Two months of military order-barking, stern task-mastering, insincere sullenness and false, soul-straining misanthropy evaporated with those three words. The class was awestruck, as if they had just witnessed some sort of miracle or religious conversion. Teach smiled in front of his class, probably for the first time. “I tell you what, Arthur. If you can go the rest of the month without my having to call you down for disrupting class; if you turn in all your homework assignments; and if you pass all of your tests – not just in here, but in all of your classes – if you can do all of that, Arthur, for the rest of this month – then you can call me Teach. No more Mr. Morrison. Do you think you can do that?” The class was incredulous. They started murmuring and turning around in their seats, smiling across the classroom to their friends. “And that goes for the rest of you, too. Everybody who does everything that’s expected of you – everything I just explained to Arthur – will have my permission to call me Teach.”


“For how long?” One forward-thinking student asked.


“For as long as you continue to meet expectations. If not, then I will revoke the privilege and you’ll be the only person who has to call me Mr. Morrison. . . . Is that a deal?”


The class erupted into a brief celebration.


Not unexpectedly, Arthur and several others were soon unable to hold up their end of the bargain, but most of Teach’s students were good kids and he didn’t have the heart, or the resolve, to revoke anyone’s “Teach” privileges (even Arthur’s, who was undoubtedly proud to have pulled one over on his teacher).


His name change earned him immediate comradery with his classes. During the first day of the new Teach era, his students ran excitedly to their friends in the lunchroom or at the bus lineup and said, “We get to call our teacher Teach!”


The other teachers and the administration, however, saw this development in a different light.


His more traditional colleagues – that is, everyone else – were aghast Teach would not only condone such behavior, but accept – nay, endorse, embrace – it. Well, Teach was nothing if not an iconoclast. After about a month of Teach’s perversion of the conventional teacher-student relationship, his principal said, “I’m sorry, Mr. Morrison, but the policy of the school is that all staff members must be called by the proper salutation – either Mr. or Ms. – followed by your last name. First names, or nicknames, especially, are not appropriate. Especially derogatory nicknames.”


“I don’t think it’s derogatory at all,” Teach responded. “It’s a wonderful action verb, a call to duty, the imperative of our chosen profession – Teach.”


“Well, at any rate, Mr. Morrison, you will not be allowed to be addressed in that manner. Is that understood?”

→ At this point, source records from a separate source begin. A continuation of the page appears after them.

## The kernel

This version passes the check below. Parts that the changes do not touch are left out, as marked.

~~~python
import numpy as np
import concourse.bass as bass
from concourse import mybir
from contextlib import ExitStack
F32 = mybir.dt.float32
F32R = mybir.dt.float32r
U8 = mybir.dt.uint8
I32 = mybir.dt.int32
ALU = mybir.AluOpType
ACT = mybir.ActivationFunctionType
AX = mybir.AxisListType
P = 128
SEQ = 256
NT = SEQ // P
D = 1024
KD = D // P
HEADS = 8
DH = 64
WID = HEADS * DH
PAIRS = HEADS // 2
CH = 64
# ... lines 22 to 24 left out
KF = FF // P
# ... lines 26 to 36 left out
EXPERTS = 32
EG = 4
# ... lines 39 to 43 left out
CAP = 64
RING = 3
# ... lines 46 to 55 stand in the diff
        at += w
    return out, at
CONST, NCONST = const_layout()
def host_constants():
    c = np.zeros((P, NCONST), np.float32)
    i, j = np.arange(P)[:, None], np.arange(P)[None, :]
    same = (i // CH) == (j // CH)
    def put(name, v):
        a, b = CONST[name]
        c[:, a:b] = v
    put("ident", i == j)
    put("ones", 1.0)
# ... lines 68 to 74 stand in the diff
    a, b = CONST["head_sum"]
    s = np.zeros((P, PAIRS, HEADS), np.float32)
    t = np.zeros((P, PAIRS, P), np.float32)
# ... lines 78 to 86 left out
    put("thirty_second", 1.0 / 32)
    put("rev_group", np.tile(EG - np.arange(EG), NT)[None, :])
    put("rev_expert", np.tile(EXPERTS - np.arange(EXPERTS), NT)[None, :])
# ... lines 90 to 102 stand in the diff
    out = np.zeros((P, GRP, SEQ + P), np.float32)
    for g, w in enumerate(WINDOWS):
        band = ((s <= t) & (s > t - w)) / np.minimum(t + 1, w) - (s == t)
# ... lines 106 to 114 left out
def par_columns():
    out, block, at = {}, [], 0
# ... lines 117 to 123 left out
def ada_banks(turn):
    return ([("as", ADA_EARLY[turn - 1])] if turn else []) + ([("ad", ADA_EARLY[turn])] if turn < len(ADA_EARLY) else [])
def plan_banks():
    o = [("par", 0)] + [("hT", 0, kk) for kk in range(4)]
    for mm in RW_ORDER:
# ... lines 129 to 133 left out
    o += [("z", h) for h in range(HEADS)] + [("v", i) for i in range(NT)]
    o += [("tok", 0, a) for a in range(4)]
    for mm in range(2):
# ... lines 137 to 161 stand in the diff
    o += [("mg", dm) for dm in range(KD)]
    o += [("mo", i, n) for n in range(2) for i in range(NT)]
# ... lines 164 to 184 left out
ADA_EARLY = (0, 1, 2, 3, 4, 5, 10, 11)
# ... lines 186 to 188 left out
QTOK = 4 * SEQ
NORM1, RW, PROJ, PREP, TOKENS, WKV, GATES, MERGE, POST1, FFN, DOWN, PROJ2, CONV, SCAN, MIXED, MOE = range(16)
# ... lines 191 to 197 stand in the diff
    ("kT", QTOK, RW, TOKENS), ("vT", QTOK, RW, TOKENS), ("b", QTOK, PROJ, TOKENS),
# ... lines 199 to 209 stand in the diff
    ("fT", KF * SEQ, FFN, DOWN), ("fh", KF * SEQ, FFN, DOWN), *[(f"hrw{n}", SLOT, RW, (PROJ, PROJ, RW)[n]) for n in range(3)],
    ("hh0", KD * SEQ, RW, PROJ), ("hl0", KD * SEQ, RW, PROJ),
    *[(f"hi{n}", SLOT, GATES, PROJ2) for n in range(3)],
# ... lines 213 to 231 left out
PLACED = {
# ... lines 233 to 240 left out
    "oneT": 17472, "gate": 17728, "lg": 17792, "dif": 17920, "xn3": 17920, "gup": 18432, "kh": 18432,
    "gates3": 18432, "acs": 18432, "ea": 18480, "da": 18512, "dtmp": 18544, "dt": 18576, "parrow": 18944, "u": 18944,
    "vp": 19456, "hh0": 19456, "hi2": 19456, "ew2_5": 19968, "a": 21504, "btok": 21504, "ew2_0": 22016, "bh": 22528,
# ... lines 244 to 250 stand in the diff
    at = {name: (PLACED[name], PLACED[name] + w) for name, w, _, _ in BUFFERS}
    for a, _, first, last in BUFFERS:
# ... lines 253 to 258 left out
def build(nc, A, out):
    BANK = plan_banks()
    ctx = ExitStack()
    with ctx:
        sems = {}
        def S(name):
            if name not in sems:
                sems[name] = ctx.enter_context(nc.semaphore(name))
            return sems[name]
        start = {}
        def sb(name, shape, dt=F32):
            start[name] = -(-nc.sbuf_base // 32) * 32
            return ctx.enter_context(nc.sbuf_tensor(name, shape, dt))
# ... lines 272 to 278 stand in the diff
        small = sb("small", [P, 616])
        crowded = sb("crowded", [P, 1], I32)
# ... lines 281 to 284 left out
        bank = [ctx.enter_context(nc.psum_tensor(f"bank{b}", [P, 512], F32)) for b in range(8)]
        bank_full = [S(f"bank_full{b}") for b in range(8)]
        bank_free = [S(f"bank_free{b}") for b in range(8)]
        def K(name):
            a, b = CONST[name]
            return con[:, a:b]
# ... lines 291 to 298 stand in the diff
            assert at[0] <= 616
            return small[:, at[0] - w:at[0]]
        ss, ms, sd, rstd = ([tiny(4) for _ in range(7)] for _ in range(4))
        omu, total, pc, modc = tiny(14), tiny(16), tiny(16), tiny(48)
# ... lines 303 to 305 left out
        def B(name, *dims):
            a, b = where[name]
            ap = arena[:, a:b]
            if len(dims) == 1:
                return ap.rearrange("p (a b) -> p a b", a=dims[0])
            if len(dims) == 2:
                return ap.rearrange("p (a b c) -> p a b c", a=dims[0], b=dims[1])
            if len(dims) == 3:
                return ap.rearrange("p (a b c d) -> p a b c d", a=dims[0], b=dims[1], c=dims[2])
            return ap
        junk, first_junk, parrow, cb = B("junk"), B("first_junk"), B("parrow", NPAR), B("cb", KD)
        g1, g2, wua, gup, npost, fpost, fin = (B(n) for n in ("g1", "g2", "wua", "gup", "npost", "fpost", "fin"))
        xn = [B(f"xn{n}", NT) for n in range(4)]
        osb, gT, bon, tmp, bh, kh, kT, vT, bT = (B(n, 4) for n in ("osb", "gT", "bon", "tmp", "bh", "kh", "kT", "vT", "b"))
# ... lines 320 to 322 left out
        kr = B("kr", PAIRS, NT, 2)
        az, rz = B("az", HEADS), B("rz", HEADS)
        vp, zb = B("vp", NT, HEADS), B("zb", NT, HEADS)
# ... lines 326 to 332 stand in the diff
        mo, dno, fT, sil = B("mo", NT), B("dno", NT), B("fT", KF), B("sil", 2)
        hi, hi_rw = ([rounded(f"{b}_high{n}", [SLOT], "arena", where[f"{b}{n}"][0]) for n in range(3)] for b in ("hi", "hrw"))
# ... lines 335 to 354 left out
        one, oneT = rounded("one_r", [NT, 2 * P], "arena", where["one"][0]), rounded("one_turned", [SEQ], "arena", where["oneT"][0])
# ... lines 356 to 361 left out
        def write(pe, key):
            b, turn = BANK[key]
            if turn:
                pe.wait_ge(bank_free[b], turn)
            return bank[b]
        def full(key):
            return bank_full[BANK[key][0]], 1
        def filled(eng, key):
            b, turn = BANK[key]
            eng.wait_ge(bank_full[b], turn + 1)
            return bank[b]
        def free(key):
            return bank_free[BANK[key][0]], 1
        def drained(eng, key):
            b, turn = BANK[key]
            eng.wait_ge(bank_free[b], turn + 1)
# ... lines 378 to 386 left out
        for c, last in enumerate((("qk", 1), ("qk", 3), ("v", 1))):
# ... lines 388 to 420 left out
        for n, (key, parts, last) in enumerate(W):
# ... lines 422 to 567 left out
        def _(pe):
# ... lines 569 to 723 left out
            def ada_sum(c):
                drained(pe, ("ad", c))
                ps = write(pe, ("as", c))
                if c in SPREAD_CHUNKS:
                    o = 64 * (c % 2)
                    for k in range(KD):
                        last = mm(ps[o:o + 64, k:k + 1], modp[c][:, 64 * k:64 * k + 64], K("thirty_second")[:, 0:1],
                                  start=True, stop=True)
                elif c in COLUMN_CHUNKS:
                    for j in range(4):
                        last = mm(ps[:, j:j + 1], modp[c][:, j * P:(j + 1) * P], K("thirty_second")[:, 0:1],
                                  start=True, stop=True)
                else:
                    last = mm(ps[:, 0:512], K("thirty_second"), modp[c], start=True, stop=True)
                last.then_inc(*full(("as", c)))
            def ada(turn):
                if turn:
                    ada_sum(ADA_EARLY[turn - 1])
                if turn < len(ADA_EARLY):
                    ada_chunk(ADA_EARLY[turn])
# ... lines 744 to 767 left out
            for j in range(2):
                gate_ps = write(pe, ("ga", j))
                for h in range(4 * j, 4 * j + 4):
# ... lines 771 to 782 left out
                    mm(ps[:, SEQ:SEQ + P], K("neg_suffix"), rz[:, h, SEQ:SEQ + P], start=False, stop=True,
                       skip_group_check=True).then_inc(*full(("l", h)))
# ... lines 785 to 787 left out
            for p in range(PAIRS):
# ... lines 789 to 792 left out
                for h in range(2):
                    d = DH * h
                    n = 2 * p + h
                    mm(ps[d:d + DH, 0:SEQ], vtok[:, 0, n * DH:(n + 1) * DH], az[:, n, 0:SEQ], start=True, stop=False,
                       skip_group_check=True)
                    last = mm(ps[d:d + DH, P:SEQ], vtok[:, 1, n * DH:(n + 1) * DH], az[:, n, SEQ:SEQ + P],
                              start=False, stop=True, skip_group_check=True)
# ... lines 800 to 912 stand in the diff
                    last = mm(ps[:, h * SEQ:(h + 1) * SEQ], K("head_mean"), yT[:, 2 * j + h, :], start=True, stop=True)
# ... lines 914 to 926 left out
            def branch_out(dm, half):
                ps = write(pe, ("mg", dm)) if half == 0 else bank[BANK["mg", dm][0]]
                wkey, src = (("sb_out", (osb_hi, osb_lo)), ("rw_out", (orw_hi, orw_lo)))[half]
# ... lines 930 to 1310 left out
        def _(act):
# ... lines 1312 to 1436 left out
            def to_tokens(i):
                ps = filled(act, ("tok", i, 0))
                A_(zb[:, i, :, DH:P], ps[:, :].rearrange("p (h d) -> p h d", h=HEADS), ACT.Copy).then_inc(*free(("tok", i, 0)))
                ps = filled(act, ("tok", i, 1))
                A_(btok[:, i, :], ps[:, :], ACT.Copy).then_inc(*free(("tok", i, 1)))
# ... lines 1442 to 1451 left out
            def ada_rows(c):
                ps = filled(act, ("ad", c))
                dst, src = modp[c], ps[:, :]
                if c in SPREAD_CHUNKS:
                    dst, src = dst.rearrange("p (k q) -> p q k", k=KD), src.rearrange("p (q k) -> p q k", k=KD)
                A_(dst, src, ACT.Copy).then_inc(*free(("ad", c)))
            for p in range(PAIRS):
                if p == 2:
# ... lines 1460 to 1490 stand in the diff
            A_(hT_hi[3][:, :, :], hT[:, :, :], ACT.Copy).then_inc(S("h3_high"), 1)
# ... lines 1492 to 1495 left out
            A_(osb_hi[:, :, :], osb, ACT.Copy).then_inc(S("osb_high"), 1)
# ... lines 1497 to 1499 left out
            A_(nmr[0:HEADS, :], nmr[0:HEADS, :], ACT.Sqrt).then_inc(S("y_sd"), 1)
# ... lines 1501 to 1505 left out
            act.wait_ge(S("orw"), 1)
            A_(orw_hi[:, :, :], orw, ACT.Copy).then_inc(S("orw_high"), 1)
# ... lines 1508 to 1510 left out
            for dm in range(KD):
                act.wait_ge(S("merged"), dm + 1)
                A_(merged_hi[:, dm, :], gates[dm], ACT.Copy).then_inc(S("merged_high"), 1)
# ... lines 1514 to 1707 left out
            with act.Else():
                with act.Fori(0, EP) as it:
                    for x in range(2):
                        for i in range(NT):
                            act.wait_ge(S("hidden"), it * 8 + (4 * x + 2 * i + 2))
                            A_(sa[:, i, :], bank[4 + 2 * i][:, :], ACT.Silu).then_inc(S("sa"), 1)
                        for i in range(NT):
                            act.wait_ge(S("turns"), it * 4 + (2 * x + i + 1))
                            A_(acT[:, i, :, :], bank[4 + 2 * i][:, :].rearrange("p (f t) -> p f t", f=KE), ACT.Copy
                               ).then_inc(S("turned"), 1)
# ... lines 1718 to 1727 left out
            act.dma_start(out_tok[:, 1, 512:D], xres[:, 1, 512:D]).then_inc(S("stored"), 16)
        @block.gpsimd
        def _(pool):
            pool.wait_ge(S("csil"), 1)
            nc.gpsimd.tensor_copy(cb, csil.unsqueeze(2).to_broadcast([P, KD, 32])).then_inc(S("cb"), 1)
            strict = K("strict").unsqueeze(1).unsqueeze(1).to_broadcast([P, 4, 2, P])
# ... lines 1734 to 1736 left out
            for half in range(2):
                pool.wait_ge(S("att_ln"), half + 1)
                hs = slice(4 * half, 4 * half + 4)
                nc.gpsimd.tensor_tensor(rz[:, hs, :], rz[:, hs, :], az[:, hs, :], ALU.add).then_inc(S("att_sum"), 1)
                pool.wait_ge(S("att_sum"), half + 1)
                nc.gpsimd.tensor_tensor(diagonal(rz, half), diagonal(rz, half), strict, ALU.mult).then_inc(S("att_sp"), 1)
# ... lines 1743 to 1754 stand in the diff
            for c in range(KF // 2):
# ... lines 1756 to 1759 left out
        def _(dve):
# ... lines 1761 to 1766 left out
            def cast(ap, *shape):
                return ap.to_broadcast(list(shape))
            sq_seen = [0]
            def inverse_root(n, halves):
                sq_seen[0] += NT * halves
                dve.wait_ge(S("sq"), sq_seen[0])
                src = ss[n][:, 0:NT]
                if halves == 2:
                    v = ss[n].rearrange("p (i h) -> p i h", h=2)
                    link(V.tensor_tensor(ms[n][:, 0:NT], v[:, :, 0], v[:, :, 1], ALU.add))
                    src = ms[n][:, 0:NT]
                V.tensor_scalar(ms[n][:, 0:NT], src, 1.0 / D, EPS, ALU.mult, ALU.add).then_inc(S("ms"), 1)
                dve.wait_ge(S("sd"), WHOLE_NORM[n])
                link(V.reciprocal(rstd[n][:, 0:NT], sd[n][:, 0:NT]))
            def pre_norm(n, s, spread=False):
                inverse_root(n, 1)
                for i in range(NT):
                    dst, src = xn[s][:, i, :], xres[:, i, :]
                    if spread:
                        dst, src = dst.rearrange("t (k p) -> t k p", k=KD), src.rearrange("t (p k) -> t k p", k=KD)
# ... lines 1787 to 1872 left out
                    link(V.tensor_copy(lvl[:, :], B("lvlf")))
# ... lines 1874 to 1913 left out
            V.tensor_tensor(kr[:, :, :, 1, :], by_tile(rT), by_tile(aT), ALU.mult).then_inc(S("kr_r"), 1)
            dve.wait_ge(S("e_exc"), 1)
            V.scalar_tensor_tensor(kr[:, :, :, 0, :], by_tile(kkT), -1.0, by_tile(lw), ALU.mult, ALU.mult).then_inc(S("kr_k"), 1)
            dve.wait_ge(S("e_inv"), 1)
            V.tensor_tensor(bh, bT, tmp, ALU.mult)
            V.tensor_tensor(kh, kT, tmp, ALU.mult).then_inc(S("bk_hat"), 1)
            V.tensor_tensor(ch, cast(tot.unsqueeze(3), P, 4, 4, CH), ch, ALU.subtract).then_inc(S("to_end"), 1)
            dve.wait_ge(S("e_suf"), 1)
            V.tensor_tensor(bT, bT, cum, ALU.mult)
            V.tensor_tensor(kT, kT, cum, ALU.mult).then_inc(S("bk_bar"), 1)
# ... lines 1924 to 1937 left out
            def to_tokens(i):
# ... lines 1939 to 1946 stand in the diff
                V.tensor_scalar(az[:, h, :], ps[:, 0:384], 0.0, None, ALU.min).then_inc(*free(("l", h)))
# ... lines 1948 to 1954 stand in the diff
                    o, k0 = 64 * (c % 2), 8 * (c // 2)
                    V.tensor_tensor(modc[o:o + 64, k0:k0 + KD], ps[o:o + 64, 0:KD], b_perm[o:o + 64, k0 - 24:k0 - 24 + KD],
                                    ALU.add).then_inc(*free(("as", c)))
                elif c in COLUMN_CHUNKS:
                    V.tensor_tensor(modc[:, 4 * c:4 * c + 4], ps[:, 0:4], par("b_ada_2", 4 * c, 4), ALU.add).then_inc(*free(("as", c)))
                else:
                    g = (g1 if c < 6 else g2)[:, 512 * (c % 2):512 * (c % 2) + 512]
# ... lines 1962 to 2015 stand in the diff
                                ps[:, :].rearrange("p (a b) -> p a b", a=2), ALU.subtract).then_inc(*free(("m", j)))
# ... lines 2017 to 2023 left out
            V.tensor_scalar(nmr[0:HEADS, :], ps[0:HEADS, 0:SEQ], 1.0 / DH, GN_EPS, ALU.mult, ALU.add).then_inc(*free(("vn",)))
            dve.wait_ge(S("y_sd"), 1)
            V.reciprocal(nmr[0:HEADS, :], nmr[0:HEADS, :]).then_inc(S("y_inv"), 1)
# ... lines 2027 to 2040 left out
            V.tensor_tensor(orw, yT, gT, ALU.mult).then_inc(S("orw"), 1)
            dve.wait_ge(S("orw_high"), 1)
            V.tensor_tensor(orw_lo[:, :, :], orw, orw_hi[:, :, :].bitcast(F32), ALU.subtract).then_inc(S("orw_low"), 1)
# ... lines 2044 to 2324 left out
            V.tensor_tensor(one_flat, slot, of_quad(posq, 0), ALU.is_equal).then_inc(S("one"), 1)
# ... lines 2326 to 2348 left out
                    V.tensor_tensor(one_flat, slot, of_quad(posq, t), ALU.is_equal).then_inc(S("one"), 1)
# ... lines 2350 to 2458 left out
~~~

Today, Teach would have been more inclined to stand on principle and to defy authority, but as someone coming off two years of self-imposed exile, without teaching experience, needing a job to pay off student loans, lonely, a little unsure of himself, he was willing to stand down. Most people became more accommodating and less idealistic with age; however, Teach’s life was playing out in the opposite direction.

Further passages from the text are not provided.